The shuttle used its tiny chemical reaction control engines to hold station a hundred meters away from the barrier, and Mac wriggled his way carefully out of the craft’s cylindrical airlock. His space suit’s inner plyplastic layer gripped his skin, constantly adjusting to accommodate his every movement yet always fitting snugly. On top of that he wore a thermal regulator garment, woven out of heat duct fibers, which would carry away any excess body heat. Above that was a thicker suit, a pale gray in color, combining a radiation baffle cloth and an external impact armor layer, resistant to most micro meteor strikes.
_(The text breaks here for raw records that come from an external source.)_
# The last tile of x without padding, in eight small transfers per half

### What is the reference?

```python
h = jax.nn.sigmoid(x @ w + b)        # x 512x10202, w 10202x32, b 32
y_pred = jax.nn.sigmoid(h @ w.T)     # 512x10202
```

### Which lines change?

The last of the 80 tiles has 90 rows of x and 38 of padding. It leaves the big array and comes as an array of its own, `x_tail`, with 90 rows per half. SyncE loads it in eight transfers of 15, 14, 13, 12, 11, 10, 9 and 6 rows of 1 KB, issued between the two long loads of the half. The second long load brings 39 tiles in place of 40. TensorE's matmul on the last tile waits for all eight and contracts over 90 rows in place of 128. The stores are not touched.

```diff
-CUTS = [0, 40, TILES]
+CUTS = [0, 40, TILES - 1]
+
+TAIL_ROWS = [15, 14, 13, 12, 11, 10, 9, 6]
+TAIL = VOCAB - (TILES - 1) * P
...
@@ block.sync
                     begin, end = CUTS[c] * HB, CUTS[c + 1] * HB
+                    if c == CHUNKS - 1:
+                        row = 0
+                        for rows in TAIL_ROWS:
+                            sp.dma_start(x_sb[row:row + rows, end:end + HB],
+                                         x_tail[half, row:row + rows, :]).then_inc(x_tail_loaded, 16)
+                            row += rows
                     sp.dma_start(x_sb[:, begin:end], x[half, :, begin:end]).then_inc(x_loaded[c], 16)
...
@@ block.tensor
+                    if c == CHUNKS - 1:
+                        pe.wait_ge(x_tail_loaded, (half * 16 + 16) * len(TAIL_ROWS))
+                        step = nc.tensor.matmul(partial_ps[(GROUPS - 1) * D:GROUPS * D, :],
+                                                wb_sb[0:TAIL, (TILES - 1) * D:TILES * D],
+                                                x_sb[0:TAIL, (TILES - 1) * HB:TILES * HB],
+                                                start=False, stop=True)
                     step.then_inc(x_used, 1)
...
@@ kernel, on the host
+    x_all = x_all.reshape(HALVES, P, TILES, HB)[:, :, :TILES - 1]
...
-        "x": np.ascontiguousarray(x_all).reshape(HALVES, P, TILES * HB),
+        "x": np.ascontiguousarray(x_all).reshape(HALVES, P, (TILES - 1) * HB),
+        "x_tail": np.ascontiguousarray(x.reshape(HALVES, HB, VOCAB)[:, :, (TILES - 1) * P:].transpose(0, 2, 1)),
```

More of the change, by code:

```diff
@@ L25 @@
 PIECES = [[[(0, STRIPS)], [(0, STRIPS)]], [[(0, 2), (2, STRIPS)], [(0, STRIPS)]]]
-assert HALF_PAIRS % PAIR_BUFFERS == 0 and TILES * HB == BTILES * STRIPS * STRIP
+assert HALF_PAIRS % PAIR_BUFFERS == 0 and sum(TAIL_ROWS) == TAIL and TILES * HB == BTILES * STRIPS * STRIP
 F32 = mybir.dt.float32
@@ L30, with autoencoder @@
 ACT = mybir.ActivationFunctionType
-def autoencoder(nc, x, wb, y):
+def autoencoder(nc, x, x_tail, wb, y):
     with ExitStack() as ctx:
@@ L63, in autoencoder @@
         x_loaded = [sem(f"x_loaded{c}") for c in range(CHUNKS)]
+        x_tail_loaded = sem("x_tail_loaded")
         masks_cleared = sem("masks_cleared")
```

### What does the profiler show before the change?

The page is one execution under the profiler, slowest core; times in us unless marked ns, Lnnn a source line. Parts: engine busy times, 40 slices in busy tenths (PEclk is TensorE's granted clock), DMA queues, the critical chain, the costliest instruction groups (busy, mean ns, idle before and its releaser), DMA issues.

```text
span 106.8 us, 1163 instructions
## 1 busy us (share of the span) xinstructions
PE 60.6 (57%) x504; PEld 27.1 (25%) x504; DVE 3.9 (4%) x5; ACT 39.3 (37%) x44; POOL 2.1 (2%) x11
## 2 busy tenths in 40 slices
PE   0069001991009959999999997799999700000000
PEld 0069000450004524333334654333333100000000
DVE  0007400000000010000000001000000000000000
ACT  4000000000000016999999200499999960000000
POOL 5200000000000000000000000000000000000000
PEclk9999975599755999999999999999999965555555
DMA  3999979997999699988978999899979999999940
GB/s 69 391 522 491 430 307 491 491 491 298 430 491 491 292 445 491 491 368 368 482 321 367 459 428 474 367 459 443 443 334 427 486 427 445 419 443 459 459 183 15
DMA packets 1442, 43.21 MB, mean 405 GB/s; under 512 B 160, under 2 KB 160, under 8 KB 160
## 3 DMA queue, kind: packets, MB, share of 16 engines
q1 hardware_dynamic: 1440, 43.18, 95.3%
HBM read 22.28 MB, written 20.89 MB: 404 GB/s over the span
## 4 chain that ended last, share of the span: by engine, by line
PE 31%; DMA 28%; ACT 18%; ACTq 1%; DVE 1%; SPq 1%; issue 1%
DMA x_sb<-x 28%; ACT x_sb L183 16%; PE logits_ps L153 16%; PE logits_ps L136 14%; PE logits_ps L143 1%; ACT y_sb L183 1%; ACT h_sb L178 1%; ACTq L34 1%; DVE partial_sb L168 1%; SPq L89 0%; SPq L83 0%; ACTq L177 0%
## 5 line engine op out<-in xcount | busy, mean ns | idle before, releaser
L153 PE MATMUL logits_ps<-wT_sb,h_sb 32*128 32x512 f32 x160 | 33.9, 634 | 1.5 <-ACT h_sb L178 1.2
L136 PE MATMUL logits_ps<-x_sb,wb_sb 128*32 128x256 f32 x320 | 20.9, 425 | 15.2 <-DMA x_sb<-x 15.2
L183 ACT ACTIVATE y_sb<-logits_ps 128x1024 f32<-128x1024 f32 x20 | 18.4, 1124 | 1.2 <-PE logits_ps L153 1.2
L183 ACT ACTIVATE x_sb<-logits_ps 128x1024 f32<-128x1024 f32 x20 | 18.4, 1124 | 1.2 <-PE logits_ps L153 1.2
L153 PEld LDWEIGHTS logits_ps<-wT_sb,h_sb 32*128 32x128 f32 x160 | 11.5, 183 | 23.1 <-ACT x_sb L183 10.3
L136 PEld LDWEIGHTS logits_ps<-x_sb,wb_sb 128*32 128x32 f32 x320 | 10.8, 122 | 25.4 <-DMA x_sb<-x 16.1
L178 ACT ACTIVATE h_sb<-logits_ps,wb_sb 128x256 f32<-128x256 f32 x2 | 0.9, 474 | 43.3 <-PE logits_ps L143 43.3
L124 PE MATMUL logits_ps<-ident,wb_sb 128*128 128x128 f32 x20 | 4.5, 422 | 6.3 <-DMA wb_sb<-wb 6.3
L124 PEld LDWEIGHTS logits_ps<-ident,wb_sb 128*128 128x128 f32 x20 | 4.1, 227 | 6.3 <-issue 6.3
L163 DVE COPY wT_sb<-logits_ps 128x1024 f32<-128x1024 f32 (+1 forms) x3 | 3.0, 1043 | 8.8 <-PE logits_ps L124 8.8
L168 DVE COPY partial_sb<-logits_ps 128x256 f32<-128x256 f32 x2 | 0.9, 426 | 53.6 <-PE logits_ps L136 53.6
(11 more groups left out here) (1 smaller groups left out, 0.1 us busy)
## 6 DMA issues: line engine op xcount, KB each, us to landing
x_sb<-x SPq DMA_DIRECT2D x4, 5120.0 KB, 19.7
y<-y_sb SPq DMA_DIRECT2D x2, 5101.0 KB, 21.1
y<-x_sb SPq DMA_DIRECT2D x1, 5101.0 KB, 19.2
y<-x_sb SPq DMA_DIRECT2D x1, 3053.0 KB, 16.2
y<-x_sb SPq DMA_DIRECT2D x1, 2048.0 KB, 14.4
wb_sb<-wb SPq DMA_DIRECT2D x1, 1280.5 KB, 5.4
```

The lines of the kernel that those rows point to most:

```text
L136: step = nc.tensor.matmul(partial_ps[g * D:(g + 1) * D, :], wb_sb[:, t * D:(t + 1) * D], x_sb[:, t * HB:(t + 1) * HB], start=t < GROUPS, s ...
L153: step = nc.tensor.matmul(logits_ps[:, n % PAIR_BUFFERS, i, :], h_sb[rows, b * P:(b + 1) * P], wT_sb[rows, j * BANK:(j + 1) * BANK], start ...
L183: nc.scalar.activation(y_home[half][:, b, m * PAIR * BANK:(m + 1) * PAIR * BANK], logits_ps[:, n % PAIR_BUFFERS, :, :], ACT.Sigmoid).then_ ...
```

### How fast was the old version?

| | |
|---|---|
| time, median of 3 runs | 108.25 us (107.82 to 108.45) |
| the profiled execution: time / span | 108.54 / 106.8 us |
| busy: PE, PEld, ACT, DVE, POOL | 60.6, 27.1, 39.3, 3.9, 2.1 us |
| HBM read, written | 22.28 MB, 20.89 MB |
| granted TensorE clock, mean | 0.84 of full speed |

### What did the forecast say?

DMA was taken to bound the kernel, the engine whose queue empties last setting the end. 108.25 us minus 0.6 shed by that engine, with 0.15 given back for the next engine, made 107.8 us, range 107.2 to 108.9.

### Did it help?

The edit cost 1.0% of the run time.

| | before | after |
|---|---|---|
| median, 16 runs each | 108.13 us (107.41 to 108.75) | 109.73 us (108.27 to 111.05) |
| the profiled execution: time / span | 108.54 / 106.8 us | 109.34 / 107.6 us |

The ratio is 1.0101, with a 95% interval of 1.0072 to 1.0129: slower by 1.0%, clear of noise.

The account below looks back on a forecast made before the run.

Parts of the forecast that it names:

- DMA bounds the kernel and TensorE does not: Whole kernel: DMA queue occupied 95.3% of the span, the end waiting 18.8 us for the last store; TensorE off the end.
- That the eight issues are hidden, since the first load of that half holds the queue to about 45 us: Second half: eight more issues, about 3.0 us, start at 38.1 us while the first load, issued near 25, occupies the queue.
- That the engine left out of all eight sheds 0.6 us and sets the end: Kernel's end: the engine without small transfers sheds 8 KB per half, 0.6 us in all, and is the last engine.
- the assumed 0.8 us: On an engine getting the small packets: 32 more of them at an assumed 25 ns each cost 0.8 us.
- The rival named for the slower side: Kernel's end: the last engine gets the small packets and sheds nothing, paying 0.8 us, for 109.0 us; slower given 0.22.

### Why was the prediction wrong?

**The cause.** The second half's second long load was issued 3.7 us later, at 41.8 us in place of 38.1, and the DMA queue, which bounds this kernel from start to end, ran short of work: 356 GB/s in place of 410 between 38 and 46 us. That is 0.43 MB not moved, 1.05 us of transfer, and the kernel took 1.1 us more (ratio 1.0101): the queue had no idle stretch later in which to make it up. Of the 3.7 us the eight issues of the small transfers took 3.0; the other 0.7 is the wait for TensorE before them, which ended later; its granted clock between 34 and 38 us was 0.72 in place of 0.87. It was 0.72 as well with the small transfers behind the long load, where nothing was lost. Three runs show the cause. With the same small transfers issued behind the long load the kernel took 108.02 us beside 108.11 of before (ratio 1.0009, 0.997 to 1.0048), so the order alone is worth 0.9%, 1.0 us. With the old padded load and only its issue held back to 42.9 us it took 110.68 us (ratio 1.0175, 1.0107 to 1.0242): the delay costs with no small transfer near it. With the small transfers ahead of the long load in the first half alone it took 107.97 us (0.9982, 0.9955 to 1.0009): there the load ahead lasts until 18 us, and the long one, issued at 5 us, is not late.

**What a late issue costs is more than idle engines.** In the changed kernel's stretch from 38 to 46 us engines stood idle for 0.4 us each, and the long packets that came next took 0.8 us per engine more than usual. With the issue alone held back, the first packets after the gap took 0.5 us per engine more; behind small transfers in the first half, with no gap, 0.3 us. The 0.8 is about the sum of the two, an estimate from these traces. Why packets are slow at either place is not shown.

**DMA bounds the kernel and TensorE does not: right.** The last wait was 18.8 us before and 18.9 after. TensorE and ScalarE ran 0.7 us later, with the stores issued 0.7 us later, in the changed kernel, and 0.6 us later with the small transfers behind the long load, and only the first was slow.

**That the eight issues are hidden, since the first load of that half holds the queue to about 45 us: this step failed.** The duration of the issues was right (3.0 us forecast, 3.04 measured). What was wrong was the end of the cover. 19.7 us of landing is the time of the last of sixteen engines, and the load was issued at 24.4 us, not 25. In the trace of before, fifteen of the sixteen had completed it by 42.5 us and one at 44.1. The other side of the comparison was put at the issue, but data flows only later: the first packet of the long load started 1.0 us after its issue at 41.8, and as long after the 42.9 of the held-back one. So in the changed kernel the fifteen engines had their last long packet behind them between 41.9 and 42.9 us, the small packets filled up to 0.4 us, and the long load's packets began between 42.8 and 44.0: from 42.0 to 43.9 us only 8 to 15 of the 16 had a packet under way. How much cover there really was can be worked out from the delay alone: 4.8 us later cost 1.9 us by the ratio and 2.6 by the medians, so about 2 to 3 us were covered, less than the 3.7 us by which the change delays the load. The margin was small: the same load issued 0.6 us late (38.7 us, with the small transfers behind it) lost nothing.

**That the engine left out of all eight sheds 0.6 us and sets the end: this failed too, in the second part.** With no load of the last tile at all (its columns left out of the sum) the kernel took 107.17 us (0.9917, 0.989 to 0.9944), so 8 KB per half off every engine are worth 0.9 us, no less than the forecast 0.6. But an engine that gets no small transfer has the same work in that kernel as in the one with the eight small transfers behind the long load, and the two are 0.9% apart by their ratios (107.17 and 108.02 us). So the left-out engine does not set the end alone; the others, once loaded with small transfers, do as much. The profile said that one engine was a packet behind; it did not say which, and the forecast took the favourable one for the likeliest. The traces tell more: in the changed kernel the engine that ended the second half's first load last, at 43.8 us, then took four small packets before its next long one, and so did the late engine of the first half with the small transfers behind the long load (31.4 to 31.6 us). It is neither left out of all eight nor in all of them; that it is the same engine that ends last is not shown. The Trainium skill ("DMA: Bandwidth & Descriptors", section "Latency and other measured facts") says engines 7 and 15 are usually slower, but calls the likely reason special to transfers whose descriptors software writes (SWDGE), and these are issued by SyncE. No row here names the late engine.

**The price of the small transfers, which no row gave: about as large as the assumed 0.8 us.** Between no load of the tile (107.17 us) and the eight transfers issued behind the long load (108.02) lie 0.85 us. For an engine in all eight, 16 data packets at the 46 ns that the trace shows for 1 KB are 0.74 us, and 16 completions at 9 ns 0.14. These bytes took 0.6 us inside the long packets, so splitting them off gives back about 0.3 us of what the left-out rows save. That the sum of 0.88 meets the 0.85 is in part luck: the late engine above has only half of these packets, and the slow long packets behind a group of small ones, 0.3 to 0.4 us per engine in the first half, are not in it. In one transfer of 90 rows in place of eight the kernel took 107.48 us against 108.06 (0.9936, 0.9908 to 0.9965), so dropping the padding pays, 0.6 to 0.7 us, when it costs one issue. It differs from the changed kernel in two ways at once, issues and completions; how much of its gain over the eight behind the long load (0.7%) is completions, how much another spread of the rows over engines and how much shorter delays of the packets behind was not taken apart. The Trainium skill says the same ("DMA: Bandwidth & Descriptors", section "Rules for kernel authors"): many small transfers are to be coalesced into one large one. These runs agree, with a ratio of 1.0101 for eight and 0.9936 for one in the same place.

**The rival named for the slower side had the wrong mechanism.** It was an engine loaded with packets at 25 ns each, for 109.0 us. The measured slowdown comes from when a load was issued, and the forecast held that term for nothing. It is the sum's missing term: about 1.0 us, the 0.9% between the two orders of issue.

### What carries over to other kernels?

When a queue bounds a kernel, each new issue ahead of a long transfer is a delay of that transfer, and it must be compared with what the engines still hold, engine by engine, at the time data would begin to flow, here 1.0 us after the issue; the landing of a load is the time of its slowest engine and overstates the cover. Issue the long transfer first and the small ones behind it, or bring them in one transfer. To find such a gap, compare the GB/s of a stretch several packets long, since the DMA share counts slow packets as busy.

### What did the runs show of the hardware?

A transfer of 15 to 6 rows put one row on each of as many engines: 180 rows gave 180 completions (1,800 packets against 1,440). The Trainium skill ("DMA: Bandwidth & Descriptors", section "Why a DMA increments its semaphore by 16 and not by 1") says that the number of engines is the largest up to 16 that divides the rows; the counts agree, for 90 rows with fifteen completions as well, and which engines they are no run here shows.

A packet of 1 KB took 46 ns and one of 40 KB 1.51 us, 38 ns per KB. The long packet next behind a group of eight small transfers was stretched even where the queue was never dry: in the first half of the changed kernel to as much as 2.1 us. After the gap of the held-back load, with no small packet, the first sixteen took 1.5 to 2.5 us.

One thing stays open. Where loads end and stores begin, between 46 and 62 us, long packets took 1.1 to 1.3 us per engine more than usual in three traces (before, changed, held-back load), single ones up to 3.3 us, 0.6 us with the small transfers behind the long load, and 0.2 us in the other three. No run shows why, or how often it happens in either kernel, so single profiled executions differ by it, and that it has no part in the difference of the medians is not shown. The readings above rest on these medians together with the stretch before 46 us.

It had a built-in force field generator web, which was his real protection in space. If that failed, then procedure was to abandon the EVA and head for the nearest airlock. His helmet was a reinforced transparent bubble, also radiation proof and temperature resistant, which he could opaque depending on the light level, giving him all around visibility, which was boosted by various collar sensors he could access through his virtual vision. Batteries, the heat regulator, and the air regenerator system were all contained in a neat little pack built into the front of the outer suit, with a couple of circular radiator fins to discard surplus body heat. The whole thing was interfaced and controlled via his e-butler, with its system schematic icons sprinkled around his virtual vision.